Gov. Andrew Cuomo, broadly speaking, faced two options on the rent control negotiations.

Option A: Negotiate with state lawmakers on a rent deal that affordable housing advocates could have found fault with once it was announced.

Option B: Stand back and see what the Legislature develops.

The second choice ultimately won out and it was a doozey for the real estate industry, amounting to a rollback of housing policy in New York for the last 25 years. The consequential rent control bill, expanding regulations statewide and with a local government opt-in, an end to vacancy decontrol and elements of what was called “good cause” eviction, was the product of a two-way negotiation.

Cuomo had said the broad aspects of the final deal are ones that he wanted and could support. And he will sign it.

The governor, however, seemed peevish when asked about the agreement on Wednesday by reporters. Gone were the usual adjectives like “historic” to describe sweeping deals. This, Cuomo said, was the best possible deal available — hardly effusive praise.

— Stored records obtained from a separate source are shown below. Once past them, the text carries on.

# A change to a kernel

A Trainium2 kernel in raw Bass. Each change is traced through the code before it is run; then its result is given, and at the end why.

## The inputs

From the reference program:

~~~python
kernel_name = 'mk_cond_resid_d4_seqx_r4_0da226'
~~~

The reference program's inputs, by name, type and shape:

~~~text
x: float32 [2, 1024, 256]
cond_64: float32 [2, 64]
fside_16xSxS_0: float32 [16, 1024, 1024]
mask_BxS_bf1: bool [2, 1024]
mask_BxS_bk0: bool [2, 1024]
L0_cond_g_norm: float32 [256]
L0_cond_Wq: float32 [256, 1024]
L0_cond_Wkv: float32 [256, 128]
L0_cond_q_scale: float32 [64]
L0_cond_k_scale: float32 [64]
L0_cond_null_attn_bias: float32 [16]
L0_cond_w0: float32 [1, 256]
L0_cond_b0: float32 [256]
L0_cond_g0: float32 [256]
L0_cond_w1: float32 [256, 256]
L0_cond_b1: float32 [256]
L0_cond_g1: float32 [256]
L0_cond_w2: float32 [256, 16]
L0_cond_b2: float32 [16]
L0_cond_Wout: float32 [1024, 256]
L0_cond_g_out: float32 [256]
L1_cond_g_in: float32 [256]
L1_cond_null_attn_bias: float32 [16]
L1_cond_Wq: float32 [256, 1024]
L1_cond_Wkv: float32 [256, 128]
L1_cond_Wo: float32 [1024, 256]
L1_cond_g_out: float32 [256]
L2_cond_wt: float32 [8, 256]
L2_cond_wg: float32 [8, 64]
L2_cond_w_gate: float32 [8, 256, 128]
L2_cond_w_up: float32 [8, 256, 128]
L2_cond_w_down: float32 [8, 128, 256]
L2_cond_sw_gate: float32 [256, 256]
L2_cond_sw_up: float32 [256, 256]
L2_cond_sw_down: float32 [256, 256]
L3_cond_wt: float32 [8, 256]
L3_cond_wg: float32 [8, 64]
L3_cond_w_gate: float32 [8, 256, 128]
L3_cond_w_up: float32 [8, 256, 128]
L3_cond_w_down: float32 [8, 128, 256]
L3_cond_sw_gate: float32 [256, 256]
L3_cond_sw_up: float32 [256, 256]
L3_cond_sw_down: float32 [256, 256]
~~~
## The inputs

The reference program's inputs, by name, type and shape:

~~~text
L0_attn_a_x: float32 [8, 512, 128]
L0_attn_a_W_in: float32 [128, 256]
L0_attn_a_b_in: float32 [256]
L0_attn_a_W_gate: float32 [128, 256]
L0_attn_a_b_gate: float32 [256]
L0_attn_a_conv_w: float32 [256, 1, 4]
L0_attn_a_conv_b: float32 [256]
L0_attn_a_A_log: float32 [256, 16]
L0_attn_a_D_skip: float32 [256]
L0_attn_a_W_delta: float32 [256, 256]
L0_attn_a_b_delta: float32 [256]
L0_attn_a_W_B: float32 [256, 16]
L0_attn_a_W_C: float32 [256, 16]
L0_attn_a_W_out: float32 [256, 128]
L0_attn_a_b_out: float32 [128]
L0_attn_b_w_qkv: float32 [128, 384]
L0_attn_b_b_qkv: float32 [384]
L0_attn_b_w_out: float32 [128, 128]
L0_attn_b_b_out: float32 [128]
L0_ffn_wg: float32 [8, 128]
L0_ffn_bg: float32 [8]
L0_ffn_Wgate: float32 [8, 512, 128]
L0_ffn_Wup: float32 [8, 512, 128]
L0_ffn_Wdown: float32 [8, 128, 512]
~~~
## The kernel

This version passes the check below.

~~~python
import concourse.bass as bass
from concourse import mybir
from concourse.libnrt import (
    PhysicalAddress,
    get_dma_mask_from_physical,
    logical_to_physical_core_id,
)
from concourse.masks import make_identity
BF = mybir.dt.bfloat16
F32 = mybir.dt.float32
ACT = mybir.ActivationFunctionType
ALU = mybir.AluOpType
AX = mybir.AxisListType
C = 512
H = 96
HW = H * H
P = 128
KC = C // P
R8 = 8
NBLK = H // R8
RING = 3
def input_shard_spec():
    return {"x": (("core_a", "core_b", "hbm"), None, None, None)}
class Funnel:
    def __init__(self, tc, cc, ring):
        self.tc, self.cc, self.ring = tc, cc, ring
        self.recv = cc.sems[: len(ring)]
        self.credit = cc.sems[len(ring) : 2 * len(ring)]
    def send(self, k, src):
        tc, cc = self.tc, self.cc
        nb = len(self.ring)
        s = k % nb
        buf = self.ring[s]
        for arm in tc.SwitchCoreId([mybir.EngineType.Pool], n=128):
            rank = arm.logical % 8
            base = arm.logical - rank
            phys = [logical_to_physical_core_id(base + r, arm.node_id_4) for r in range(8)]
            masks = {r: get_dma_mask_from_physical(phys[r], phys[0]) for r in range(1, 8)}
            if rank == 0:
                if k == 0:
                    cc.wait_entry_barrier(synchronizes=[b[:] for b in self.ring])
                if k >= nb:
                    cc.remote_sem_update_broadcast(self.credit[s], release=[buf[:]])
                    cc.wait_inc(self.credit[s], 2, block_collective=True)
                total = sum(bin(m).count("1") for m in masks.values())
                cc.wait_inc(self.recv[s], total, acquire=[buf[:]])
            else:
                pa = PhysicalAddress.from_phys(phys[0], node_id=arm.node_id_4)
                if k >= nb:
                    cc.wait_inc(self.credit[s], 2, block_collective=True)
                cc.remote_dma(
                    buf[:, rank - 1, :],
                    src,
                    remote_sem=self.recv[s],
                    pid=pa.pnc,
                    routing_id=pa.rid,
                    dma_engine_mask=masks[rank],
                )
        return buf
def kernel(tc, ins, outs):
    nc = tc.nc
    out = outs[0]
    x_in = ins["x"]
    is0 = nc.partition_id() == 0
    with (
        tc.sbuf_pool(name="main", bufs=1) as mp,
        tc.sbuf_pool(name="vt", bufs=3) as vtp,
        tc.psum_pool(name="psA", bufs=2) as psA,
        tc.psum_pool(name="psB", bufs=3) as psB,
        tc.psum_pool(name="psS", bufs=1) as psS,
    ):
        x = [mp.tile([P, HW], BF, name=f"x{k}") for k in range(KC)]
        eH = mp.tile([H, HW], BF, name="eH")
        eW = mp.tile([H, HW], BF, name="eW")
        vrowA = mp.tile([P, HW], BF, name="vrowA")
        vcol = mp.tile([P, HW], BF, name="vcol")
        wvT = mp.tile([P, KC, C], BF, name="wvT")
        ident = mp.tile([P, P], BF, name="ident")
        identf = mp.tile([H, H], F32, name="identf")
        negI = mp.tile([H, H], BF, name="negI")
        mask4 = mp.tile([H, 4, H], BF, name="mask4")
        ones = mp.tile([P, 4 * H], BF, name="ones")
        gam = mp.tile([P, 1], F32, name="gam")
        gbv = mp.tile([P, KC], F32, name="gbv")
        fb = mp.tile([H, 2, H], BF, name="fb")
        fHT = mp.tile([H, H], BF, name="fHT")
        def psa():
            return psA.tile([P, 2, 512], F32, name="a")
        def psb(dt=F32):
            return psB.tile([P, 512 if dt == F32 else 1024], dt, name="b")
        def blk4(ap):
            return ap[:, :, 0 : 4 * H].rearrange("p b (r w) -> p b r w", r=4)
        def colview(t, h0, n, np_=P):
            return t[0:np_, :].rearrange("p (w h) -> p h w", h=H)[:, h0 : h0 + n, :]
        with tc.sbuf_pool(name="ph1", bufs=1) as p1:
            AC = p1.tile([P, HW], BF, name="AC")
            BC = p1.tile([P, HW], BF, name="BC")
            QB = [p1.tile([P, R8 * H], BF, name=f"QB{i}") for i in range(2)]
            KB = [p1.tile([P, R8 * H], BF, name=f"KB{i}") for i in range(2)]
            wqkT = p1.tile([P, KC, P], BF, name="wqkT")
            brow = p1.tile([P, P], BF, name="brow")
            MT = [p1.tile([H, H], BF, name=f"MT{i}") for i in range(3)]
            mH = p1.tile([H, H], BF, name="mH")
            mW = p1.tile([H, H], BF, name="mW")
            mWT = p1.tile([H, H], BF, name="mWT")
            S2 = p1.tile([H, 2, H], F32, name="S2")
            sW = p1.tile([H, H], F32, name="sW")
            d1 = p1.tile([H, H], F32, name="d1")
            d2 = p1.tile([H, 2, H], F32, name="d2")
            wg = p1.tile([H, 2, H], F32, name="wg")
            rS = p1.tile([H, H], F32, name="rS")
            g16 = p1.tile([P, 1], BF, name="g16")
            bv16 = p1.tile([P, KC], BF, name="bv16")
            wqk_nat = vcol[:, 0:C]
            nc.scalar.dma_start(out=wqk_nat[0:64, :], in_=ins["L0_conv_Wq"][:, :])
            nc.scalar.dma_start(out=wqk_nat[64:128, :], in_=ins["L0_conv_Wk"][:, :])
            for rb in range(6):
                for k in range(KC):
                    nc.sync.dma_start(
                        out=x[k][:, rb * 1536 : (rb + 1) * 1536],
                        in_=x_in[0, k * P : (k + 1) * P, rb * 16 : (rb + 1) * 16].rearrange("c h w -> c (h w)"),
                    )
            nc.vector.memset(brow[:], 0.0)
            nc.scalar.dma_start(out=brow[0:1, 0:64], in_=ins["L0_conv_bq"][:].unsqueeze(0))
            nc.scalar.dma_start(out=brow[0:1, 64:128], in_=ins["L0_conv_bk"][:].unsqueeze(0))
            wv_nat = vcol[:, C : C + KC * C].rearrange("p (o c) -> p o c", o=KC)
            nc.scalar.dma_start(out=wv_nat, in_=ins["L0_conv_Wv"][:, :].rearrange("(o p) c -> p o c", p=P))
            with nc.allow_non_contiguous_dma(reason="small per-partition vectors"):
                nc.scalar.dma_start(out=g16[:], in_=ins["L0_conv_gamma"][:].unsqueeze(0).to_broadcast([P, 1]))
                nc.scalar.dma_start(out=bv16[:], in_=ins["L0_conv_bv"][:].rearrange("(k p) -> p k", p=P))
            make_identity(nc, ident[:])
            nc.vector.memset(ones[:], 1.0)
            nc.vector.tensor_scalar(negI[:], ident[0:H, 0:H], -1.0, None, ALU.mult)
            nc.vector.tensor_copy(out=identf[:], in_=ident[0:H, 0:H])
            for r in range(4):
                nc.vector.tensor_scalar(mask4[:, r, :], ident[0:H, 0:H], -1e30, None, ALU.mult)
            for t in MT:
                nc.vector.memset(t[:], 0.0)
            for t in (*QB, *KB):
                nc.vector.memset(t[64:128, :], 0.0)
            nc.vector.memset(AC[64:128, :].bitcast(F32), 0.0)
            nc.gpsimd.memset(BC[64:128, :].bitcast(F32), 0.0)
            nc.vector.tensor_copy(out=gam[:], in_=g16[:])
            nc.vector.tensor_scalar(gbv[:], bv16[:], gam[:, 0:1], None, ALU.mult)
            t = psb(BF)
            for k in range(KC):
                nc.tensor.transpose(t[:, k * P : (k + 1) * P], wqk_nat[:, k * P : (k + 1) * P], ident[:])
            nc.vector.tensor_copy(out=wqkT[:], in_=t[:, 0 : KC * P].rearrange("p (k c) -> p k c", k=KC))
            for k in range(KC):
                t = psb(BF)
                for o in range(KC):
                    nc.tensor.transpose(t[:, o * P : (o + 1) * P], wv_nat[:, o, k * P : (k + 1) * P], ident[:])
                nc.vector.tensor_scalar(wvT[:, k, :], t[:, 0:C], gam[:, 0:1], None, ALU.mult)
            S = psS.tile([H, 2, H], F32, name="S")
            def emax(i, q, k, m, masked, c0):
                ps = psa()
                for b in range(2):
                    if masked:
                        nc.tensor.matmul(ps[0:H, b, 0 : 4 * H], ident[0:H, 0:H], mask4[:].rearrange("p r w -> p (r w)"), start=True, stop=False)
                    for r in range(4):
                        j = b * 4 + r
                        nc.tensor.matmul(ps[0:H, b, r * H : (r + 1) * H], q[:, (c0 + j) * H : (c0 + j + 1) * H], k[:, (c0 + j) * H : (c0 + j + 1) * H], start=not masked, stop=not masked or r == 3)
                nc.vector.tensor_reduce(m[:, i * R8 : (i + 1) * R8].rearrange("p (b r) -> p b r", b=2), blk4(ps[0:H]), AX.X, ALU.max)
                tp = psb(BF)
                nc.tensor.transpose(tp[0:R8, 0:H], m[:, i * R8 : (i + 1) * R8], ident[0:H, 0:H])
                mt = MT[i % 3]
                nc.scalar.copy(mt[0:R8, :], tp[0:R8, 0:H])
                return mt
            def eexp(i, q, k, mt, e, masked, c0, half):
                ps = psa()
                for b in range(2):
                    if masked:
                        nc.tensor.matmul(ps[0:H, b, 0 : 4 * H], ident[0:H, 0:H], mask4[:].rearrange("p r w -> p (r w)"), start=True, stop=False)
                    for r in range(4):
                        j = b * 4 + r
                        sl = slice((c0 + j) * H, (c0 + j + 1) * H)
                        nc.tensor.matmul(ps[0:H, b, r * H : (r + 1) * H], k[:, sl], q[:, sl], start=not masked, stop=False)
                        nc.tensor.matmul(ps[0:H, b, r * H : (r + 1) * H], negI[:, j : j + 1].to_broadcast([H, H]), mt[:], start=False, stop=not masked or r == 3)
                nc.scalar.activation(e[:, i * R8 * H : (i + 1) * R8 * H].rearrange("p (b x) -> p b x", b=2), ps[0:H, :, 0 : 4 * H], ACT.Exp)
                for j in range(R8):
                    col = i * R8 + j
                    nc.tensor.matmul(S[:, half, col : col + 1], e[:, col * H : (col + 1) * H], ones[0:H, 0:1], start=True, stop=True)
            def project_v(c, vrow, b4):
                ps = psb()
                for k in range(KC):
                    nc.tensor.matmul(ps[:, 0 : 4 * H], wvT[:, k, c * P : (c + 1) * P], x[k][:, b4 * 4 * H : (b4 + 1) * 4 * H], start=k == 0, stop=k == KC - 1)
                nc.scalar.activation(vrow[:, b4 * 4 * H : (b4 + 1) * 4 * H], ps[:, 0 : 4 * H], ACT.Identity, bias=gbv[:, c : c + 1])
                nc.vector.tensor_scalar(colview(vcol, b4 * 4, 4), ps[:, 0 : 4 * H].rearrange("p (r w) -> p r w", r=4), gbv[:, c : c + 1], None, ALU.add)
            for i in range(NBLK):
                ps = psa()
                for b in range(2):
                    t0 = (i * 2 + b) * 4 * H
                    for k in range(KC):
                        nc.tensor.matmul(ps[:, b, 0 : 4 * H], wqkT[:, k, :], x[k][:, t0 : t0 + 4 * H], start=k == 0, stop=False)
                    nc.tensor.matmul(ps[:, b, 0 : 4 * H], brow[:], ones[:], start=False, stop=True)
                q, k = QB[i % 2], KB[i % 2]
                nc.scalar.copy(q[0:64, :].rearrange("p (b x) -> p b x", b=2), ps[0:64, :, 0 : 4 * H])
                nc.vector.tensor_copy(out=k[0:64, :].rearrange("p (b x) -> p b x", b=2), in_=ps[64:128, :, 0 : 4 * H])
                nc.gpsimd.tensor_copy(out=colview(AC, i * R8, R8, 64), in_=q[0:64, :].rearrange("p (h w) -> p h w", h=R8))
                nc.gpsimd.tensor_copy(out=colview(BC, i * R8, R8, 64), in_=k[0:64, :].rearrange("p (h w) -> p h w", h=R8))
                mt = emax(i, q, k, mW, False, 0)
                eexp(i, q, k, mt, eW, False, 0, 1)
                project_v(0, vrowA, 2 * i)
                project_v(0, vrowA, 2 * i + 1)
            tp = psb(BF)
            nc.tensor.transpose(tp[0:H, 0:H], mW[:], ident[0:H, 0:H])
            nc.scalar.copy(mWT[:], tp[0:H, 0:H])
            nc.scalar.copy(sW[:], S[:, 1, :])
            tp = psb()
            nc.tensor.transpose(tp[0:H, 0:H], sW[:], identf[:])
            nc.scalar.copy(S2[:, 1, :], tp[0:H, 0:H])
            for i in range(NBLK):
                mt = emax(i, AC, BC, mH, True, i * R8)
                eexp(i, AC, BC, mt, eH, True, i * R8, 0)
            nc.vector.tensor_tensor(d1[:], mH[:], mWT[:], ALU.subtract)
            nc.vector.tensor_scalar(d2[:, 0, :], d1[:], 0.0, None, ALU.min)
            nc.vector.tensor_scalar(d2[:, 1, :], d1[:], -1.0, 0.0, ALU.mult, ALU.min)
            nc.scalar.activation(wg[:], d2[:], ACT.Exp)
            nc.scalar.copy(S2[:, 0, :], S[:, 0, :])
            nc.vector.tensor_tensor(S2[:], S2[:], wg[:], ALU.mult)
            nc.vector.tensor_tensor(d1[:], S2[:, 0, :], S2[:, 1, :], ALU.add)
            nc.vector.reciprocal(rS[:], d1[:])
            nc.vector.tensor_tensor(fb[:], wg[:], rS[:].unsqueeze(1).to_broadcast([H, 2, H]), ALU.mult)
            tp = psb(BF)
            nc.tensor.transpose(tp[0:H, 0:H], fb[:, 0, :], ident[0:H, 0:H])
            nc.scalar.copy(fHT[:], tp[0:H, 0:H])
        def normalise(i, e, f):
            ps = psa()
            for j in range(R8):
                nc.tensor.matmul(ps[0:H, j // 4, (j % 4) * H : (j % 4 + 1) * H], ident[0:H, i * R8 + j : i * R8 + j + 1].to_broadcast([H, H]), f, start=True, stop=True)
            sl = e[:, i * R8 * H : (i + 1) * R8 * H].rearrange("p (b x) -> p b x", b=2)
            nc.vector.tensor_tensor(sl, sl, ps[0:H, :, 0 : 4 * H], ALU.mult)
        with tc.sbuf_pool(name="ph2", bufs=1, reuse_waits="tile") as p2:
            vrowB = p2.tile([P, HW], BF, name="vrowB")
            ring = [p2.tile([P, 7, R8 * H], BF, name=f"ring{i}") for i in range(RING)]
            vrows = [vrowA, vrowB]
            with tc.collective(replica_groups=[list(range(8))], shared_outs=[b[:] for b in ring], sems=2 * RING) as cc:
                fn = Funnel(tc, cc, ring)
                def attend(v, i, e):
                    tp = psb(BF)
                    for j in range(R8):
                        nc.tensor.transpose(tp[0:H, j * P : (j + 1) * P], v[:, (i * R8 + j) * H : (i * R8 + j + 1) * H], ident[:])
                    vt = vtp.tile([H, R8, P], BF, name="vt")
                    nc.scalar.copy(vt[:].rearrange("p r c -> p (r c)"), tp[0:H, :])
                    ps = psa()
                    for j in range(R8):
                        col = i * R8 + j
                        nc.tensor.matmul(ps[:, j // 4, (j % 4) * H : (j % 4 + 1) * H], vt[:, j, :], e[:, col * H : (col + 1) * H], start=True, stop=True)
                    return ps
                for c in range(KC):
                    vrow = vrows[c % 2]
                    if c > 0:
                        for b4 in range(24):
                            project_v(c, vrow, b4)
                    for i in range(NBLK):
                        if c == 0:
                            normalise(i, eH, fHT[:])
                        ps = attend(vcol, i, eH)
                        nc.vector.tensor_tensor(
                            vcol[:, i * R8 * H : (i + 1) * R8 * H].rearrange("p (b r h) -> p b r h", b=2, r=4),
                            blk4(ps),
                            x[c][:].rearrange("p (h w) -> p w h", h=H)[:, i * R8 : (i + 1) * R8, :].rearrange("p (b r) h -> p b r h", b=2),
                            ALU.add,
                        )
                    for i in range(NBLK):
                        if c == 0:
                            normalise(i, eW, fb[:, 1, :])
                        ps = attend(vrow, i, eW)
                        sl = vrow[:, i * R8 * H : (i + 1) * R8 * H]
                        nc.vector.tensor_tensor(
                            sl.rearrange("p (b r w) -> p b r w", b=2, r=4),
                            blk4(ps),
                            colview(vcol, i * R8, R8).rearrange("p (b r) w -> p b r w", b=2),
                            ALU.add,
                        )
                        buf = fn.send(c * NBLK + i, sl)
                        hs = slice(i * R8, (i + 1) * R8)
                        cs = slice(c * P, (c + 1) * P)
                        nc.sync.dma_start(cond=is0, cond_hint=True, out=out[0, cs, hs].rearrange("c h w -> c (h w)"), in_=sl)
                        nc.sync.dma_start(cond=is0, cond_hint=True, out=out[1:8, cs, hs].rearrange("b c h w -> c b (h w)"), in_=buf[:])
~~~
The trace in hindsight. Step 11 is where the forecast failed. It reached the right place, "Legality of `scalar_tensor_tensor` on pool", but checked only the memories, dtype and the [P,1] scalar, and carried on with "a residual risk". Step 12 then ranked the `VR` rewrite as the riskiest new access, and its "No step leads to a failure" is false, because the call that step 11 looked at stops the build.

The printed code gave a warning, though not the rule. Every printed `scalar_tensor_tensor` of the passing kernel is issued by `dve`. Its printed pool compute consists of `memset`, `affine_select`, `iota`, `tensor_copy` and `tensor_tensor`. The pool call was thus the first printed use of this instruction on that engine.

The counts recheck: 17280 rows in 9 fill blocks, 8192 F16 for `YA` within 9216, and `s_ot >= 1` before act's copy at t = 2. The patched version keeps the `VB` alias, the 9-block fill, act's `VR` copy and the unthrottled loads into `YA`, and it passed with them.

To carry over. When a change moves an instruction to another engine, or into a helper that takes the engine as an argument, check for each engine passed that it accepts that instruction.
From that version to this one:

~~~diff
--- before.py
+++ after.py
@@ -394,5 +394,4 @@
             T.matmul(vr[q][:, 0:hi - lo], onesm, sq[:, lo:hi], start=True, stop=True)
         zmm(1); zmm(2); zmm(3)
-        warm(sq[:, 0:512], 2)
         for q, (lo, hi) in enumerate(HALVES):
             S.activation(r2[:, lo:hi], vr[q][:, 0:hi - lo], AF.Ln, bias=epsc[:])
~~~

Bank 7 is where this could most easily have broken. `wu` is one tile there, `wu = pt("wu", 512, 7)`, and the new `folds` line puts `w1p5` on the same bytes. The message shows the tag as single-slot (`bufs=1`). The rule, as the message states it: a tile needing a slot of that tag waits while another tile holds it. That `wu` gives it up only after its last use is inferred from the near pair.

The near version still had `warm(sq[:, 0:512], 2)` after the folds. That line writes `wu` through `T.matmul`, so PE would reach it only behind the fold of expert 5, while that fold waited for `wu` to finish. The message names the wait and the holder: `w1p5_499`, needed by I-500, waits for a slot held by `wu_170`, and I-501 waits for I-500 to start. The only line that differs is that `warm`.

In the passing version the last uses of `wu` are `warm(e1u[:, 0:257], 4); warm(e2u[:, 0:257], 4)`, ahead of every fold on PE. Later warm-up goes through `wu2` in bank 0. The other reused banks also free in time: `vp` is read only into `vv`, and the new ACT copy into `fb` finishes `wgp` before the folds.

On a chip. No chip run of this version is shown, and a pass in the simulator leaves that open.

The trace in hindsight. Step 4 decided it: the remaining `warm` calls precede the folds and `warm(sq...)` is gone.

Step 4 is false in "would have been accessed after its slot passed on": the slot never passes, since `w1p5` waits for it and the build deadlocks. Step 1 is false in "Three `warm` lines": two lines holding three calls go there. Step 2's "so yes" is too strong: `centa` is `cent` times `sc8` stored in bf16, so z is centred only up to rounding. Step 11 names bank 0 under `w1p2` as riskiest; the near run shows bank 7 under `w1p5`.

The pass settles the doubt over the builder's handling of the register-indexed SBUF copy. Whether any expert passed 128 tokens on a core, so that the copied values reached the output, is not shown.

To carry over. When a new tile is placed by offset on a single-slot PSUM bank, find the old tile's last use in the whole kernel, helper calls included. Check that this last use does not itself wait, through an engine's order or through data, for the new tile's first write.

The tipping point in the debate was likely last week for Cuomo, when Senate Democrats had announced the “support” for the bill backed by the Assembly, but not the votes. Lost in the shuffle was Assembly Speaker Carl Heastie and Senate Majority Leader Andrea Stewart-Cousins insisting they wanted to work with the governor for a three-way deal.

But that changed as Cuomo publicly doubted whether the votes were available and overarching all of this was his desire to not be blamed for a watered-down deal

Cuomo’s top aide, Melissa DeRosa, put it this way:

“Our point was, ‘No you don’t, or pass them and end the kabuki theatre.’ So over the course of the last week, what you saw was us saying, ‘Come to us with what you can really pass and the most you can pass, we will sign.’ But we don’t want to engage in the kabuki of the ‘we swear we have the votes, we’re going to say what the advocates want to hear, but we can’t really deliver.’ By pressuring them to say, ‘Tell us what you can really sign and we will sign it,’ that’s what ultimately happened and that’s what resulted in the bills that came out last night.”

What does this mean for future issues? Well, it’s unclear. Heastie and Stewart-Cousins were able to forge an agreement on what is a key issue for Democrats, especially those from New York City, had hoped to accomplish this year — an overriding issue that was closely watched by advocates.

The two outstanding top-tier measures, marijuana legalization and driver’s licenses for undocumented immigrants are starkly different issues than, say, affordable housing policy.

The governor intrinsically has more power in the budget process than he does with standalone legislation and Cuomo has been shown to use his leverage effectively in either setting. His leverage hasn’t been wholly apparent this spring — yet. After all, there’s still capital projects spending to determine.